After a tutoring session, I was talking to the student’s father, and I happened to notice a book on his shelf by William Osler. My Dad had frequently spoken to me about Osler, a Canadian physician who was one of the “Big Four” founders of the medical school at Johns Hopkins, and I mentioned that it seemed like education was in a similar spot today – some things work (like washing your hands back then), a lot of things don’t (like prescribing cocaine and ‘laudanum’). He laughed and said that he envied me. I was pretty surprised. He was a very successful and highly respected doctor – I believe he actually wrote some of the questions for one of the medical board exams. Why would he envy me?
“We have so many answers now,” he said. “There’s no room for experimentation or finding your own solutions.” True, you could be a researcher, but that would probably mean focusing on one question for a very long time.
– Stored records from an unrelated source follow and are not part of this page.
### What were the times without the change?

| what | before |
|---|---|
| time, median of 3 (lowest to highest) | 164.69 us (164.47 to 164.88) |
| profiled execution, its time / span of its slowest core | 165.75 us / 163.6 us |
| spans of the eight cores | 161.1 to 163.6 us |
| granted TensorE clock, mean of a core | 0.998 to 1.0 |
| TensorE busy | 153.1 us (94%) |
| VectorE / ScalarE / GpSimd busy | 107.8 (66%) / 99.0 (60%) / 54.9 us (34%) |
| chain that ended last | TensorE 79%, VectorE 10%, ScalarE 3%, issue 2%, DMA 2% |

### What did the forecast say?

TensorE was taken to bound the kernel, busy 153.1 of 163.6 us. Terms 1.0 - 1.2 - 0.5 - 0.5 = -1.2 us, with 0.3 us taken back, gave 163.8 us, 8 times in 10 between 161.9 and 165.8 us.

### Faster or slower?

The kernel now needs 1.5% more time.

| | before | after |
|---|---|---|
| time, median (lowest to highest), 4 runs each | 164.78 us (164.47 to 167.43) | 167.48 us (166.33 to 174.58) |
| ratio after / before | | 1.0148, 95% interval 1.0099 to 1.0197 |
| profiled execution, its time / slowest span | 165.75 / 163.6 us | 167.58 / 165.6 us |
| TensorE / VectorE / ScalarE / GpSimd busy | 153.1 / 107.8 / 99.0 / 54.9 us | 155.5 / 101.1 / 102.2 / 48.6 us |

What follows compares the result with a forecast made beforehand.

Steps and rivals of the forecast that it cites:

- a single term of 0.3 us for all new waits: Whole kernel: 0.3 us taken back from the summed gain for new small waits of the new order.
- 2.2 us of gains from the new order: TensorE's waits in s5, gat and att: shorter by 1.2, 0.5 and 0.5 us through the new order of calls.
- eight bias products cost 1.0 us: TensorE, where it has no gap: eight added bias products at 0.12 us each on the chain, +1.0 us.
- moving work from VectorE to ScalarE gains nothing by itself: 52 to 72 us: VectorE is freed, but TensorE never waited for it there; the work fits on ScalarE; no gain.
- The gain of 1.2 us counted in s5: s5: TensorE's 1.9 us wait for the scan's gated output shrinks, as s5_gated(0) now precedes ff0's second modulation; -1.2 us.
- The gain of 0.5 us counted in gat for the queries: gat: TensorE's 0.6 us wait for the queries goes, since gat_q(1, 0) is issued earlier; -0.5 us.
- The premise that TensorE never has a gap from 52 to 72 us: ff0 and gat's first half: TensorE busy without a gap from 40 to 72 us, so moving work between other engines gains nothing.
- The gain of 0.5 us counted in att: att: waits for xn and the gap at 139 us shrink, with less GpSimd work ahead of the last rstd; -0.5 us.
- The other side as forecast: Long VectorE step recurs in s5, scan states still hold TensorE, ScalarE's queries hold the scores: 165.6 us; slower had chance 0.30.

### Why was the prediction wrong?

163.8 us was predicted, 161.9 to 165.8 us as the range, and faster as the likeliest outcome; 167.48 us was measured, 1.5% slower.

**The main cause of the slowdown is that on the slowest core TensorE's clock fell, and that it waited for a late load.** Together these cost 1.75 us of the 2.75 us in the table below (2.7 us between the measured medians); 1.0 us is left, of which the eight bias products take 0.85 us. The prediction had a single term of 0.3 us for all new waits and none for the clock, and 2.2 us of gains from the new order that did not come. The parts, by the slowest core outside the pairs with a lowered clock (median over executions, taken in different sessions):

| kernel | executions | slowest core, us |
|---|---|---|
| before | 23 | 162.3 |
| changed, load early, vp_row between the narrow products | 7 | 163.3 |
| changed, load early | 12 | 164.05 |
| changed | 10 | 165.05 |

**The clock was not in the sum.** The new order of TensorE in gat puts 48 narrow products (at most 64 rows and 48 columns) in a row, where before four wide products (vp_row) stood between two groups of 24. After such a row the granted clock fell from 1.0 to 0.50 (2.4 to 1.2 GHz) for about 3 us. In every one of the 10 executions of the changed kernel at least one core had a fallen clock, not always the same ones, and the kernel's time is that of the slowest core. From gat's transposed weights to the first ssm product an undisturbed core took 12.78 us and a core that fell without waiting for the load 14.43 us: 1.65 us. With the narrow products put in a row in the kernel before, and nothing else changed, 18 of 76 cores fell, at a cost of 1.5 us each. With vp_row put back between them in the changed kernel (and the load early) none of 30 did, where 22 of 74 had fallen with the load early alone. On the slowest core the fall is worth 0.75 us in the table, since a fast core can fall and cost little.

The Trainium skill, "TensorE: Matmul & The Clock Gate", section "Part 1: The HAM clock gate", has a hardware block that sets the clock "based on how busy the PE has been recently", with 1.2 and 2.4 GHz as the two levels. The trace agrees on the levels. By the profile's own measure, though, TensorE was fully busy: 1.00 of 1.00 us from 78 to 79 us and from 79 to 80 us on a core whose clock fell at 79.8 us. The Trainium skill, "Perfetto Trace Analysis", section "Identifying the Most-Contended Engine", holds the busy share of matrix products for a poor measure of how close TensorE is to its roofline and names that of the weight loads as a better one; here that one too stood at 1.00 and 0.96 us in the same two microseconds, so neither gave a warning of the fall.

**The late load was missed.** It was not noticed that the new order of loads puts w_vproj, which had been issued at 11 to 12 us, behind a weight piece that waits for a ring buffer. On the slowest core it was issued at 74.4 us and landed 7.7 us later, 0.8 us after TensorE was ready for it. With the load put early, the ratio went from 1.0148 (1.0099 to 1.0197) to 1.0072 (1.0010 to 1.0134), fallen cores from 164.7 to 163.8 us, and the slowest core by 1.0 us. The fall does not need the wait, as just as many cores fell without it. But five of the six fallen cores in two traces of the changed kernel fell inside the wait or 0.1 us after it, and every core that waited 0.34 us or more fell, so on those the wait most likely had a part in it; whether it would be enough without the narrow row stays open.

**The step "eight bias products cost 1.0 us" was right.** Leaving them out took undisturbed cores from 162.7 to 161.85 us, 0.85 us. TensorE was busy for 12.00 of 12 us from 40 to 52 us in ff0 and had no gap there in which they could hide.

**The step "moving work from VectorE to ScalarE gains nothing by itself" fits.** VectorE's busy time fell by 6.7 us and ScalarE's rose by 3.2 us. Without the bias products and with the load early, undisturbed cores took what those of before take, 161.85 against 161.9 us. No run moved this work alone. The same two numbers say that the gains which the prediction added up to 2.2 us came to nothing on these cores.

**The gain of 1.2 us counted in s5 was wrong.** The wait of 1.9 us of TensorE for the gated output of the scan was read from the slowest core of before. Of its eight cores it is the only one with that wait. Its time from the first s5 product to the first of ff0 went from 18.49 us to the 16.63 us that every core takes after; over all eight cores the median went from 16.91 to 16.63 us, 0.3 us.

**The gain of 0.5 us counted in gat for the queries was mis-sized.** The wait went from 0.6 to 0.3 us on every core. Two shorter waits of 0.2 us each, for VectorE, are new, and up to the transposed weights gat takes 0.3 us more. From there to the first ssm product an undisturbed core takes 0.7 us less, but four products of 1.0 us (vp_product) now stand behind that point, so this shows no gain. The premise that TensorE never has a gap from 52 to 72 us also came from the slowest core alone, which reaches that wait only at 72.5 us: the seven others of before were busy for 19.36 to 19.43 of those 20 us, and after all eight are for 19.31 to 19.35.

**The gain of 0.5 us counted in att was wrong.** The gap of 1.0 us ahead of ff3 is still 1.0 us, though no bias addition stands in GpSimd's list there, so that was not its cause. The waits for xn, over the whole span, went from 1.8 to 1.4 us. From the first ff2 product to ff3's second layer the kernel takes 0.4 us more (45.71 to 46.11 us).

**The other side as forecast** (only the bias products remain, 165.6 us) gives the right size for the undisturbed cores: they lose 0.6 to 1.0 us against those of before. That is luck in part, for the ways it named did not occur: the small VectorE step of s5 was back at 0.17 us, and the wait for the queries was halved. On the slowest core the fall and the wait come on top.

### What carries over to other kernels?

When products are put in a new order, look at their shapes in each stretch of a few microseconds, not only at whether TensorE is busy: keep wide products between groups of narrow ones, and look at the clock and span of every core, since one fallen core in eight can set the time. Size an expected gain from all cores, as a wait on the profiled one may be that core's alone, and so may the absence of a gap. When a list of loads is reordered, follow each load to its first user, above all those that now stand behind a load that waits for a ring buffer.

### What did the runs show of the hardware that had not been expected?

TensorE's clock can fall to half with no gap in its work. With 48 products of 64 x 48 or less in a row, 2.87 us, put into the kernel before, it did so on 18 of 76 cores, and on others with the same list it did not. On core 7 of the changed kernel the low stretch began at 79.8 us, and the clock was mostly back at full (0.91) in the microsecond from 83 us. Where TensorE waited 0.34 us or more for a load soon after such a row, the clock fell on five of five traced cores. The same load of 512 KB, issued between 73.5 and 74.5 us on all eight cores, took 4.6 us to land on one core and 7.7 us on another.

A clinical physician, seeing one patient after the next, rarely has the freedom to adopt his own course of treatment, let alone discover new diseases or invent novel cures.
On the other hand, we tutors get to create our own materials, our own methods, our own explanations, even our own adaptive math practice tools! It’s frustrating that education isn’t a science, but it’s also an opportunity for us. Maybe education is a little behind other fields, but we are the ones who get the chance to push it forward.
Your doctor friend is lucky to work in a profession that at least attempts to be based on evidence. So much of education is dominated by grifters who promote ideas that lack evidence. Education is stuck in the days of laundanum.
Fortunately, we have excellent tutors like you to save students who are failed by education fads.
I love how you frame the challenges we educators face as an opportunity to appreciate.